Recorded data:
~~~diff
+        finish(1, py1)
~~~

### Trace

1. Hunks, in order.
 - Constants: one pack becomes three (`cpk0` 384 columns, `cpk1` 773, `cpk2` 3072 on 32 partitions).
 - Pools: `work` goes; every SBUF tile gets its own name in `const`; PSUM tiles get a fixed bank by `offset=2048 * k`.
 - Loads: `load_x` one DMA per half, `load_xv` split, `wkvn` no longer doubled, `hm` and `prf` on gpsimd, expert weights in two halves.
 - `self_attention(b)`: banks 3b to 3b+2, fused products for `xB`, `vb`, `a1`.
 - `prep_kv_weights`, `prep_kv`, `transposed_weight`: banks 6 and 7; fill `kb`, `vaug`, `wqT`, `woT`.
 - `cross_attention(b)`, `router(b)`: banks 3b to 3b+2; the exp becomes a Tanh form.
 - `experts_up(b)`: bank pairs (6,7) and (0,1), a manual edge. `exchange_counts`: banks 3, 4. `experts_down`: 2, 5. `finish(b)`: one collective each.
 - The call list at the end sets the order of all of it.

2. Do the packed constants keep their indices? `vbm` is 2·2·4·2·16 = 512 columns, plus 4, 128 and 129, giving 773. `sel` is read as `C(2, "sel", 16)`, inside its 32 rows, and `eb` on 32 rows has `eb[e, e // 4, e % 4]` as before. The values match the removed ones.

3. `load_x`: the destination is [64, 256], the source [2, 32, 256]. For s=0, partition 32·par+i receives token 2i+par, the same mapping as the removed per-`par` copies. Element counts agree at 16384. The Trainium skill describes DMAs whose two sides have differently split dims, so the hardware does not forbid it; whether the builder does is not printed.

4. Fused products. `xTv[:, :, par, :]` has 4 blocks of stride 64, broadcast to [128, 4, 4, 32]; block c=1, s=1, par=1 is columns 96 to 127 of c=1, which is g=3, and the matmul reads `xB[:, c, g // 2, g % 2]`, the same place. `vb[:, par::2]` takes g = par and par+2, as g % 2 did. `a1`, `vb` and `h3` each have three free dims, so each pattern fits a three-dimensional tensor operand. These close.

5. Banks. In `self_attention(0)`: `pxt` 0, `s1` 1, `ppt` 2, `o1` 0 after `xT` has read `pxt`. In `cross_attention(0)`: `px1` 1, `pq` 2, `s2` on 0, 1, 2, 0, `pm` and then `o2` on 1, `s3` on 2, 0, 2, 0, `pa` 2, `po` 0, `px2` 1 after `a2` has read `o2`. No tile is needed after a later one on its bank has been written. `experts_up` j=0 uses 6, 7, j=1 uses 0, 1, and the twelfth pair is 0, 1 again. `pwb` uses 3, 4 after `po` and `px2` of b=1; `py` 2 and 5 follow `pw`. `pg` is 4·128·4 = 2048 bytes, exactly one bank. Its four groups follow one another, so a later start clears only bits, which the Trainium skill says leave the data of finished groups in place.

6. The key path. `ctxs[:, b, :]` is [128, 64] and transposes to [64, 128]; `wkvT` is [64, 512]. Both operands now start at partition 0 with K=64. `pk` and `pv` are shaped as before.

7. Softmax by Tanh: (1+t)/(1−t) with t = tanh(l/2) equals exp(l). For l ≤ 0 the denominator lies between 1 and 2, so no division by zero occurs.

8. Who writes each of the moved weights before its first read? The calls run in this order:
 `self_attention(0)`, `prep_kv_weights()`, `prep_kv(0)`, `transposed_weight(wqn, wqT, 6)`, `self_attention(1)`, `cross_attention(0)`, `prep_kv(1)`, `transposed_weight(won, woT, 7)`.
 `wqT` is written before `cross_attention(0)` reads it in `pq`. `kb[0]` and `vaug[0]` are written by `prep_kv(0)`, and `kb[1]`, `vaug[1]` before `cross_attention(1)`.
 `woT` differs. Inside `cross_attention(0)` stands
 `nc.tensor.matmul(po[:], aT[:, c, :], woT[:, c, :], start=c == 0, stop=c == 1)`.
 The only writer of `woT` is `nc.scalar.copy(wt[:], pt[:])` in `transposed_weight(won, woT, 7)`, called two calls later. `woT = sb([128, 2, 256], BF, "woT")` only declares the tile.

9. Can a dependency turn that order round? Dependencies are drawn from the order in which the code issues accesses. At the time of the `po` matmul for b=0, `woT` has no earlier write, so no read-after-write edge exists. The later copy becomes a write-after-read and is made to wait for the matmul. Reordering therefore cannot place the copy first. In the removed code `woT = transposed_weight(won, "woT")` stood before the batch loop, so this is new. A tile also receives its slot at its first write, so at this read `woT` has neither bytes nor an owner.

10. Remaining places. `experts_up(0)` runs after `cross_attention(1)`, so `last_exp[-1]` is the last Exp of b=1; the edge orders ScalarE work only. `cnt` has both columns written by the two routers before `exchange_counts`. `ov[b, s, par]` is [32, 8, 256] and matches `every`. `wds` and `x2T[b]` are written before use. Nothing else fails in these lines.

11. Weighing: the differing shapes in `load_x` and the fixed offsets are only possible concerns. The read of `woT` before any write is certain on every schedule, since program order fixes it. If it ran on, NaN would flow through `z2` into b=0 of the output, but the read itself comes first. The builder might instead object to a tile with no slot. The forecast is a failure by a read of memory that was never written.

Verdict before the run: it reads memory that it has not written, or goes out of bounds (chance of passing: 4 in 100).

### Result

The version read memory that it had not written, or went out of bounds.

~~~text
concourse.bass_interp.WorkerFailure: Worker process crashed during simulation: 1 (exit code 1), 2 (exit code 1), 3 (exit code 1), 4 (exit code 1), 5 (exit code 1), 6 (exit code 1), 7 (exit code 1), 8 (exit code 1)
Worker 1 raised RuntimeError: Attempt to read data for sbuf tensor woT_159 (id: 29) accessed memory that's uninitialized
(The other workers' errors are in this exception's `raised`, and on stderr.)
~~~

* Work to be completed *
Copy down every line of the entries containing the word "Tanh".

* The answer *
 - `cross_attention(b)`, `router(b)`: banks 3b to 3b+2; the exp becomes a Tanh form.
7. Softmax by Tanh: (1+t)/(1−t) with t = tanh(l/2) equals exp(l). For l ≤ 0 the denominator lies between 1 and 2, so no division by zero occurs.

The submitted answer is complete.